Consumer demand started driving economic growth, as people bought labour-saving devices for their homes, such as washing machines and electric irons, as well as cars.
The 1920s is when the “personal automobile” became a reality for millions of Americans.
Investing in the production of goods and services generated good returns, this transformed the economy and led to what is called The Roaring Twenties.
However, as Hyman Minsky demonstrates in his Financial Instability Hypothesis, financial instability comes from the confidence created by financial stability.
With investments providing such good returns, more people wanted opportunities to invest, and opportunities to invest more.
Investment banks, of course, took advantage of this and as stock speculation profits were hard to ignore, over time, individual investors did too.
The demand for stocks outstripped their supply, which caused stock prices to rise even further.
People started buying stocks with borrowed money, and this is what fueled the asset bubble that, when it burst, triggered the great depression.
During this asset bubble, the main culprit was the ability to buy stocks on margin.
This is where the brokerage loans you money and you use that money to buy stocks. During the 1920s, people could buy stock with as little as 10% of the required money.
As an investor, you could buy $1000 worth of stock with $100 of cash and a $900 loan from the broker.
If the stock price goes up such that your $1000 is now worth $1200, you sell the stock for $1200, pay the broker back their $900, and you’ve made $300 on an initial investment of $100.
But, if the stock price goes down, you need to add money to your brokerage account to maintain your margin.
If the stock price goes down such that your $1000 is now worth $800, you now have a $900 loan on an $800 stock. The rules at the time allowed for a loan of no more than $720 on stock ownership of $800 (90%). Hence the investor has to make a “margin call” and give the broker $180 ($900 – $720 = $180) to maintain their margin.
When the stock market crashed on the 28th of October 1929, it created margin calls throughout Wall St that people didn’t have the money to make.

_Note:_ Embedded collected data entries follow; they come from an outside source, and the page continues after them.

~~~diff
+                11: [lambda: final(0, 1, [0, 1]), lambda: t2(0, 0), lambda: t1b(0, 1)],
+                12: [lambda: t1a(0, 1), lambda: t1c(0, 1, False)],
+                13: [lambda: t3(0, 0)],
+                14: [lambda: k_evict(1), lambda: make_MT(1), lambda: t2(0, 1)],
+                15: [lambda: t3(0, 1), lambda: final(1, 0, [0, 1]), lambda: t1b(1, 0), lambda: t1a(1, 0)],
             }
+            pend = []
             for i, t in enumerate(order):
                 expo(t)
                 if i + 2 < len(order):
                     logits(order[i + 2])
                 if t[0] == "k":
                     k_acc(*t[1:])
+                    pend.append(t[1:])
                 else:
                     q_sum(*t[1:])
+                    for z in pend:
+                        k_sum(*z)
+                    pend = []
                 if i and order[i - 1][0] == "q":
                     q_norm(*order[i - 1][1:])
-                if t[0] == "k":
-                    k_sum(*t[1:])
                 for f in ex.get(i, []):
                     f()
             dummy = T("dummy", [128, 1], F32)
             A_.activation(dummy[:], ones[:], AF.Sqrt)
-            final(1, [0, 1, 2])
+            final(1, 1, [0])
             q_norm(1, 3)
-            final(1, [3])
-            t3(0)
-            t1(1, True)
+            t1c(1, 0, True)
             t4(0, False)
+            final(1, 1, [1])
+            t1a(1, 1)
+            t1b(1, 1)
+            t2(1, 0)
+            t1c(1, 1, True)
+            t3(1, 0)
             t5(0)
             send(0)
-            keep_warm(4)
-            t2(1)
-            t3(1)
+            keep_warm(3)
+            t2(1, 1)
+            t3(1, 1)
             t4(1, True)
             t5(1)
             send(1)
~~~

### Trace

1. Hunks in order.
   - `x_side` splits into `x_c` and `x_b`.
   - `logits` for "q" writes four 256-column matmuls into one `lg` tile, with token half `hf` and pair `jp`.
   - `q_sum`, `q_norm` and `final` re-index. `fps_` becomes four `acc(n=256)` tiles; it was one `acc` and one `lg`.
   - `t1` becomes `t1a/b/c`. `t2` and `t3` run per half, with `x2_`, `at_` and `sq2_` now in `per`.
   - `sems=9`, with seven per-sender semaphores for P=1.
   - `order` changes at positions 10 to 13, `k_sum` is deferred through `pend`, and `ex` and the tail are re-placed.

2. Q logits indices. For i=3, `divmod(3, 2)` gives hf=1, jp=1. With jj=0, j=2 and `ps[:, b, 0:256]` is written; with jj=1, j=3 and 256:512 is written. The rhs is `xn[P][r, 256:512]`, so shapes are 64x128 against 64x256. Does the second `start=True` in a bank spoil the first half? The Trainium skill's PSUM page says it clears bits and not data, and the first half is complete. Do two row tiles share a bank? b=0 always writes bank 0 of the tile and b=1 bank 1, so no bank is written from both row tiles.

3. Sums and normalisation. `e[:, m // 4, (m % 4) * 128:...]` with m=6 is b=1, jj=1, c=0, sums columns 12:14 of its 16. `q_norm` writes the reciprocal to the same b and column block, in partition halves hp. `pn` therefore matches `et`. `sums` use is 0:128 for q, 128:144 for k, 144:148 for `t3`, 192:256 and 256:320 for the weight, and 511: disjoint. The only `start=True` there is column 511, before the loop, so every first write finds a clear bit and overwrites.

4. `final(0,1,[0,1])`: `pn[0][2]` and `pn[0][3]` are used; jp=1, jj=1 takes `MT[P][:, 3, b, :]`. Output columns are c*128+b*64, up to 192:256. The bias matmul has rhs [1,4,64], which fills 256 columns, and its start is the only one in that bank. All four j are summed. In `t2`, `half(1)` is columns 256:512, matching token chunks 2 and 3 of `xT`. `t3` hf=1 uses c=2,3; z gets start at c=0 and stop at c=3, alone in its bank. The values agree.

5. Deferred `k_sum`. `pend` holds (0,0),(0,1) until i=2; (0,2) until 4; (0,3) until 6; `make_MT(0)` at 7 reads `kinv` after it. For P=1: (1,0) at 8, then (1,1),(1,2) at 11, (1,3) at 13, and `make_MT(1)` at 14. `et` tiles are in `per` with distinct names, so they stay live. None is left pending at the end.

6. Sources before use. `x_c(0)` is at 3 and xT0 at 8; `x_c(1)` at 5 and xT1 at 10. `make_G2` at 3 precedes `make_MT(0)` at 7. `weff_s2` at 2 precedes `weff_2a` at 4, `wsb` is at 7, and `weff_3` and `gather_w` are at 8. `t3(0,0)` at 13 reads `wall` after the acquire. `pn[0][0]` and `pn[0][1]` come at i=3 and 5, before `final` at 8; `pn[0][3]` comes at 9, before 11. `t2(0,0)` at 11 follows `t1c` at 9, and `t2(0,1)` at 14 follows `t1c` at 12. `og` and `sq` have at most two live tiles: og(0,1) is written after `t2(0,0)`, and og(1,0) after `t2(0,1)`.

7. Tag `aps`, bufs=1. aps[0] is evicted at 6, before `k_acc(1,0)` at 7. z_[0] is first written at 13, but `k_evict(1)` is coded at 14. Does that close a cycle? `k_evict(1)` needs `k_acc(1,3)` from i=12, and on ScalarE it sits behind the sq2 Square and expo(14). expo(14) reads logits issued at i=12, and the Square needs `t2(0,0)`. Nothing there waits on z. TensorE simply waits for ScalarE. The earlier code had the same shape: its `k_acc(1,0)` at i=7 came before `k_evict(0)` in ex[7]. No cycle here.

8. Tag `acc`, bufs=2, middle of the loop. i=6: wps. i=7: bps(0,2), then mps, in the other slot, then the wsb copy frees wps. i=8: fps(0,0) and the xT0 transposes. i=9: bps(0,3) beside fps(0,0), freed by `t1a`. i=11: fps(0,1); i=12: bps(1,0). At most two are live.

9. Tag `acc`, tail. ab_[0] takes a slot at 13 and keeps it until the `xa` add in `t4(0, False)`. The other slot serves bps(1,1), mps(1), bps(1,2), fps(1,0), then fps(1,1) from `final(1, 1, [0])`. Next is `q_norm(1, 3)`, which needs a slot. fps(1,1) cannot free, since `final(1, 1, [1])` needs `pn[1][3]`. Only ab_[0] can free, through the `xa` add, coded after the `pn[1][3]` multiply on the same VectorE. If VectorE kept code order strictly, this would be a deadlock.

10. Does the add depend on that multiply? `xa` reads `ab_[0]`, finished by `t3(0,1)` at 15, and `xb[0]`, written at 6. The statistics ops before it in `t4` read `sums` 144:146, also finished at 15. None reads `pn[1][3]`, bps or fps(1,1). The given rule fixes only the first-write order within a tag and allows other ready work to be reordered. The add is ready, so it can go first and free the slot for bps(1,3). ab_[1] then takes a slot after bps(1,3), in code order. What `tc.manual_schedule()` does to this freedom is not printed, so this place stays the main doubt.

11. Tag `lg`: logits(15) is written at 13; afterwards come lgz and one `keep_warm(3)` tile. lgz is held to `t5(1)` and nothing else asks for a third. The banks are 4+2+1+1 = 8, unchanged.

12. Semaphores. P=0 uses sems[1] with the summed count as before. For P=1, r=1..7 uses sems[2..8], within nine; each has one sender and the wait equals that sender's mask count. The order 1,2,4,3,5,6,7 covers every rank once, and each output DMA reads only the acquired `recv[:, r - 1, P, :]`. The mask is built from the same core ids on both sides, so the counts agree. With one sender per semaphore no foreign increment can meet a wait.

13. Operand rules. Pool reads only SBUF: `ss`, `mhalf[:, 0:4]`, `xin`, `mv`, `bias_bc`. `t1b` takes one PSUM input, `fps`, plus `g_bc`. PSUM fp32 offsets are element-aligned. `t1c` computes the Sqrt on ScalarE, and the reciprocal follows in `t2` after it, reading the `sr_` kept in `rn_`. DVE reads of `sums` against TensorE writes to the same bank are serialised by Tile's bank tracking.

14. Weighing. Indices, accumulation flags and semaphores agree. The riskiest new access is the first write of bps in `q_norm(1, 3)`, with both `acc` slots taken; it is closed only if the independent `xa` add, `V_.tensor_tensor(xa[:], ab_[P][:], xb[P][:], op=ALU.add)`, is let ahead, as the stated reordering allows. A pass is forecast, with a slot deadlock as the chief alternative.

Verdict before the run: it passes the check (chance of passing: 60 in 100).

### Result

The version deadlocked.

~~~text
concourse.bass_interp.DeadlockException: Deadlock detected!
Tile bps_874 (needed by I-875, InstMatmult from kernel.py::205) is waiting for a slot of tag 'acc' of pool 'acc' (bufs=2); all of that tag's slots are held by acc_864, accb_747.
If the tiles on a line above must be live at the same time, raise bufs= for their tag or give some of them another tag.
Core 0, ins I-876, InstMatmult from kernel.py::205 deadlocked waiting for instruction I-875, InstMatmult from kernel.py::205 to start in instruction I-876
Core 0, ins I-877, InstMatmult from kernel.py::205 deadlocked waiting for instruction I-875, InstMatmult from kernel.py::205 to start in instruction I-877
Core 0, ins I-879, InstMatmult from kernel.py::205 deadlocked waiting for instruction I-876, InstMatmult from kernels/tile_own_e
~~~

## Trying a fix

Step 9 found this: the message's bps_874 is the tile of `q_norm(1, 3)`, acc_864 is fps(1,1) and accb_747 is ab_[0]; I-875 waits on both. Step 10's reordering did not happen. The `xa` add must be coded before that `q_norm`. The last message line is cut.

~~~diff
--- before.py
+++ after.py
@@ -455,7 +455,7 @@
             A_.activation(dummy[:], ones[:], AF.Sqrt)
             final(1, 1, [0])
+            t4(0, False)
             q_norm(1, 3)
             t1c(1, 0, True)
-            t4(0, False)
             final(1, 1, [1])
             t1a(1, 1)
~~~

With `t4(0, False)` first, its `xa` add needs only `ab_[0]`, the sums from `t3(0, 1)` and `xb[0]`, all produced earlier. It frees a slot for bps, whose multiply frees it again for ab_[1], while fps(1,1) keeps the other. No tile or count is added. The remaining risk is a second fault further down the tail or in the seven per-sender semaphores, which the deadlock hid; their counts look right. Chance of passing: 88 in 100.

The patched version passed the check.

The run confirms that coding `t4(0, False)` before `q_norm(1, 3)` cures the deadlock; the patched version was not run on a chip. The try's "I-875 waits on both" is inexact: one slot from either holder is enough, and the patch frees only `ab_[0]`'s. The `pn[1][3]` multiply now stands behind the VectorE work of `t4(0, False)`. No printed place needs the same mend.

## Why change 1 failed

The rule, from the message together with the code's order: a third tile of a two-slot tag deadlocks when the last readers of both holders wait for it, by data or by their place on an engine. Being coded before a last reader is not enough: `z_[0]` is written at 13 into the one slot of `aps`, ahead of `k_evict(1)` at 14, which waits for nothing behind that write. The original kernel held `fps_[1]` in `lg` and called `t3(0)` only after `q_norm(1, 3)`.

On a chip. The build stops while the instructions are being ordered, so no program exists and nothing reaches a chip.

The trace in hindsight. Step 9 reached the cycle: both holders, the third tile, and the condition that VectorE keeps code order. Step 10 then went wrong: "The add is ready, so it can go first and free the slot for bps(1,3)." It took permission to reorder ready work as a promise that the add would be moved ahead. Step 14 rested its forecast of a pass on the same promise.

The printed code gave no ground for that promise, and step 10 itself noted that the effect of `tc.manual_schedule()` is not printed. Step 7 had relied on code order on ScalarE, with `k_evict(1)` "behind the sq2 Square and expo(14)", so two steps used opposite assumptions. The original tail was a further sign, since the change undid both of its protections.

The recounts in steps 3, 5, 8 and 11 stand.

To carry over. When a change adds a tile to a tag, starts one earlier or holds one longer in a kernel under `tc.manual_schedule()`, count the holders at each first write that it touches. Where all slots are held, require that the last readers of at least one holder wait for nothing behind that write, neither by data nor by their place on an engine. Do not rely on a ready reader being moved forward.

As such, payment obligations could not be met, but other people were counting on those payments being made in order to meet their payment obligations.
This inability to meet payment obligations rippled through the entire financial system, resulting in defaults and bankruptcies on such a scale that the entire financial system ground to a halt.
All this was triggered because the stock market lost 13% of its value on Monday, another 12% on Tuesday, and 50% of its value in a period of fewer than three weeks, thereby creating an unprecedented level of debts that could not be repaid.